If you want a safer way to access perps from a wallet-first workflow, try OneKey and explore OneKey Perps. Developers can also review OneKey’s open-source materials for implementation ideas.
FAQ
Q1: Which wallet connection methods does Hyperliquid support?
Hyperliquid supports MetaMask, WalletConnect 2.0-compatible wallets, and programmatic access through direct private-key signing. In theory, any Ethereum wallet capable of ECDSA signing can be integrated.
Q2: What is the difference between an Agent Address and the main address?
An Agent Address is a sub-signing address authorized by the main address. It is commonly used for automated trading systems or faster order submission. An Agent can perform specific actions such as placing orders, but it cannot withdraw funds. This helps limit potential damage if the Agent key is compromised. See the Hyperliquid documentation for the full permission model.
Q3: Do developers need API approval from the Hyperliquid team?
Hyperliquid is a permissionless protocol. The Info Endpoint is public, and write operations through the Exchange Endpoint require a valid EIP-712 signature. No API approval or whitelist is required for standard integration.
Q4: How can a wallet UI show unrealized PnL?
Use the clearinghouseState response.
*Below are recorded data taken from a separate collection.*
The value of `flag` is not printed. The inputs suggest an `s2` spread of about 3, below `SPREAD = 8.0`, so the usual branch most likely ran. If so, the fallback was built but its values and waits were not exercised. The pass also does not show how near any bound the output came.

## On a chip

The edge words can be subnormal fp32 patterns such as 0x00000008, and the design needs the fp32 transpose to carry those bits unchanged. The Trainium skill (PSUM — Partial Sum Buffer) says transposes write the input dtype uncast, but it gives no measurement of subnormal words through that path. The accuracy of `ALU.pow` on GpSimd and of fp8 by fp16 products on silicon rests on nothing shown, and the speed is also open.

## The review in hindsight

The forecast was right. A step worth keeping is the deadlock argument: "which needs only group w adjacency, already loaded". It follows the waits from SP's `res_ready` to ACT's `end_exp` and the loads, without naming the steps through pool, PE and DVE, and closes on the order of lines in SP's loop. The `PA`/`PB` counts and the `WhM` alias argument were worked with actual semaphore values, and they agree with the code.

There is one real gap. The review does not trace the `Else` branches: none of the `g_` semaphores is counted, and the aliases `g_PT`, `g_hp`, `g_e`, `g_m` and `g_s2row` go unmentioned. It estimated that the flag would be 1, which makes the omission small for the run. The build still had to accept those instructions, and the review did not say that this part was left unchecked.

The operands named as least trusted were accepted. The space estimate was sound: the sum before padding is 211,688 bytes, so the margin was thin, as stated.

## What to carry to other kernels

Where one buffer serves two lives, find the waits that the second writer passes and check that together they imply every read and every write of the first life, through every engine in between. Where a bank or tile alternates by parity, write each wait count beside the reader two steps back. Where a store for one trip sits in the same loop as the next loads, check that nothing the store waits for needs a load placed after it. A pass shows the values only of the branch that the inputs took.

Each item in assetPositions contains an unrealizedPnl field for the relevant position. This value is denominated in USDC.
Q5: What is the Hyperliquid testnet endpoint?
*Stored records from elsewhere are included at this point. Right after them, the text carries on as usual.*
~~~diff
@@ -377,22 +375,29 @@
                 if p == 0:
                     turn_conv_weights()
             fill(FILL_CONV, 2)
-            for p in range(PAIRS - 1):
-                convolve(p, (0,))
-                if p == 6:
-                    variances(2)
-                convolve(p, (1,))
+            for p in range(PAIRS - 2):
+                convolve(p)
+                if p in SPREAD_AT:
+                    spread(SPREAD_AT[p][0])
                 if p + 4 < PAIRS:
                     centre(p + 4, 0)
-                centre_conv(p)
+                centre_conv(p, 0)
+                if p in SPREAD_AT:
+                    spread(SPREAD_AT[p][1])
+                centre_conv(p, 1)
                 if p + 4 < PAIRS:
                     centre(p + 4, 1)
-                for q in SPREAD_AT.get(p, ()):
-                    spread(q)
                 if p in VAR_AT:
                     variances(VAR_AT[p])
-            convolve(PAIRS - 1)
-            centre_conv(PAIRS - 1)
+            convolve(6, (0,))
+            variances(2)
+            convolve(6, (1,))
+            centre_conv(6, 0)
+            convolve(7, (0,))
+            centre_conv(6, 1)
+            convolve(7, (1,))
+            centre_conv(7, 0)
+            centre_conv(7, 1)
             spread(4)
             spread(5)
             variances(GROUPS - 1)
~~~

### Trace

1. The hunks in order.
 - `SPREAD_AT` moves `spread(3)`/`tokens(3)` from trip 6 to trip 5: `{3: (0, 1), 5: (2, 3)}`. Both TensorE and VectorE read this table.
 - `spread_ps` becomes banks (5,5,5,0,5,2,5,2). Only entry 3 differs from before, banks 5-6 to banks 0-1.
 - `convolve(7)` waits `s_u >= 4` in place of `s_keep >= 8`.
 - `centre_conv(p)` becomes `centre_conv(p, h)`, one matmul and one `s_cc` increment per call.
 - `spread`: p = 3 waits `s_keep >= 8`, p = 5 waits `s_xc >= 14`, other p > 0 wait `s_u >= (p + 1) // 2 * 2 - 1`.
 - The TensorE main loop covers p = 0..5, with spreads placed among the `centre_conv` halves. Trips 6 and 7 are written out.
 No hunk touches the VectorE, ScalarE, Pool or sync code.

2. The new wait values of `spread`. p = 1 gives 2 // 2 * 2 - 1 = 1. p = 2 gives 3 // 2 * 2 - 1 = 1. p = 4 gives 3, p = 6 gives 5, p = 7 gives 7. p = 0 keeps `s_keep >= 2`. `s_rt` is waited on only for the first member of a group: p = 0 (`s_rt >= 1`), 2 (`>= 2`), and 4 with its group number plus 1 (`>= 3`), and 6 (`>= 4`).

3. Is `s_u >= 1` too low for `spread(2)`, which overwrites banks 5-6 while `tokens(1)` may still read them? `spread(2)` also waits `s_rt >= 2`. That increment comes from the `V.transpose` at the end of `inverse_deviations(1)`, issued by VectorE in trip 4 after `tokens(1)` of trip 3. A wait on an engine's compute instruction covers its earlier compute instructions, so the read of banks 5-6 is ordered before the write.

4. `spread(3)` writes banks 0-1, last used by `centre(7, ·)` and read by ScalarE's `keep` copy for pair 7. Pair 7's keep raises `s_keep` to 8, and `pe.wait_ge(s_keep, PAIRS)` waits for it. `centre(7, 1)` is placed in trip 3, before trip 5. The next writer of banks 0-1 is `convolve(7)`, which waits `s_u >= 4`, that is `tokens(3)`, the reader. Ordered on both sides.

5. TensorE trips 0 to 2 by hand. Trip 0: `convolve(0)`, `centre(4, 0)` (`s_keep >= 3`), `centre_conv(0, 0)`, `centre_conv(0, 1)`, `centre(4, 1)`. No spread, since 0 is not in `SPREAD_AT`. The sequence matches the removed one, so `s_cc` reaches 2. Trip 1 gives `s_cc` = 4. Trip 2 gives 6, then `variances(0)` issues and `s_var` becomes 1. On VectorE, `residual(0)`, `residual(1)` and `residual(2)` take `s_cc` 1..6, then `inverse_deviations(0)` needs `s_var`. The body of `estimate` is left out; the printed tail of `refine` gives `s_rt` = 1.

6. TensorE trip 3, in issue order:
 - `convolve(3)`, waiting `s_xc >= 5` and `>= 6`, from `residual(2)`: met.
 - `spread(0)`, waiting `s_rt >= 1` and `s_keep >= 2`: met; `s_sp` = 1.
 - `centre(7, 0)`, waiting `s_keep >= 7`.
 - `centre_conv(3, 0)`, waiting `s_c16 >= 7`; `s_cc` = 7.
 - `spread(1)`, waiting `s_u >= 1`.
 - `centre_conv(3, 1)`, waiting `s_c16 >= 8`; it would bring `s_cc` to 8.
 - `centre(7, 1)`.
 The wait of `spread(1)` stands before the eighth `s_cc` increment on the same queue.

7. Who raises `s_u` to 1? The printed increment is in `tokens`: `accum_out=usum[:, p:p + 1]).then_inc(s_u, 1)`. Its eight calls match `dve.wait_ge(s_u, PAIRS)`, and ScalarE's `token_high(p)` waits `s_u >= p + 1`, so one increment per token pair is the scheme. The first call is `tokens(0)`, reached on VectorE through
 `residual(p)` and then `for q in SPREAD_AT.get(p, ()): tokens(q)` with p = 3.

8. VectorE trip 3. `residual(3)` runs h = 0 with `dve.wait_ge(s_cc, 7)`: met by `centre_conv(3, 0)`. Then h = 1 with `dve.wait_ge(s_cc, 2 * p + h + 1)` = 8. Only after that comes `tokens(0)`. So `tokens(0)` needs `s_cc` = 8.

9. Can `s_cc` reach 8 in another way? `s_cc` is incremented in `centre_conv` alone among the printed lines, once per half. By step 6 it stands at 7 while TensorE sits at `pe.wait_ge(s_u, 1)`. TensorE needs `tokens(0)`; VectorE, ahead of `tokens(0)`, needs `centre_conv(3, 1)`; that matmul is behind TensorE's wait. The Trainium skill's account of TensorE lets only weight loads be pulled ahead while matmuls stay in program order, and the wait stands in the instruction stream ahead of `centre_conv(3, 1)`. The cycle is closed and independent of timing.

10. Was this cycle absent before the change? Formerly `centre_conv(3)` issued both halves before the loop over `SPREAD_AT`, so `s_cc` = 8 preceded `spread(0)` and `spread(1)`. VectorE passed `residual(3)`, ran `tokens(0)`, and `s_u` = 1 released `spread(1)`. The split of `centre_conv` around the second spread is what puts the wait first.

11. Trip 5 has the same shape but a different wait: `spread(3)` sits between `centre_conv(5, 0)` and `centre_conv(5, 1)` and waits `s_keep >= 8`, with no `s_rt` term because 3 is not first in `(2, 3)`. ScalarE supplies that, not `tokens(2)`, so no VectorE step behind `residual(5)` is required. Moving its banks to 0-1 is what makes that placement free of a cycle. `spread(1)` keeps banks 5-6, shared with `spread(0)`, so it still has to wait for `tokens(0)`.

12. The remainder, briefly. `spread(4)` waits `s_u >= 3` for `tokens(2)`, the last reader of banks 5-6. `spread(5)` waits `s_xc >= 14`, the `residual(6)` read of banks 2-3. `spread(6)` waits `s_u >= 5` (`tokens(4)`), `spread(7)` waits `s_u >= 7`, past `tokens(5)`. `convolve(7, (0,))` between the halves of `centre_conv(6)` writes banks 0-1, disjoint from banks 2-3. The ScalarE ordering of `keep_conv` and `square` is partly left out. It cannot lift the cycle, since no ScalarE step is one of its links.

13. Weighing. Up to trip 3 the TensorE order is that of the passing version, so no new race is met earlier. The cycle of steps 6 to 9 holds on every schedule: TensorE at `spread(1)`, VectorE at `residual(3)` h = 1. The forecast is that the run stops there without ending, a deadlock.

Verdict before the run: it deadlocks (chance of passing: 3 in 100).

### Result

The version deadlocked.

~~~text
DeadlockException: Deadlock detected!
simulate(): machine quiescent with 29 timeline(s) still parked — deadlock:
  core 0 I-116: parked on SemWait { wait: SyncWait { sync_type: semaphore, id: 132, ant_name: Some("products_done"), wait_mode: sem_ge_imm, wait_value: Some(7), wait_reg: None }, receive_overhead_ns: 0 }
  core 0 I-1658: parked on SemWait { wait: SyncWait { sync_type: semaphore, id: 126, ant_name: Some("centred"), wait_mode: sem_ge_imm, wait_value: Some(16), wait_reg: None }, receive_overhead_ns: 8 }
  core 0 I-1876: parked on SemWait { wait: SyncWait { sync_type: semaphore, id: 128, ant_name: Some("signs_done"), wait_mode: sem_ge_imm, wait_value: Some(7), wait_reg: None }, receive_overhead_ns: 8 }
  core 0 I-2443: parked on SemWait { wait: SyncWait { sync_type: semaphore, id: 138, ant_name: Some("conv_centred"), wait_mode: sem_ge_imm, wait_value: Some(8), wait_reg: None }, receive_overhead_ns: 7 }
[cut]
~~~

The Hyperliquid testnet endpoint is:
https://api.hyperliquid-testnet.xyz/
Use it during development and testing. Testnet activity does not involve real funds.
Risk note
This article is a technical integration reference and is not investment, legal, or financial advice. Perpetual futures trading involves leverage and can result in significant losses. Developers should understand Hyperliquid’s protocol rules, signing model, margin behavior, and user-risk requirements before shipping a production integration.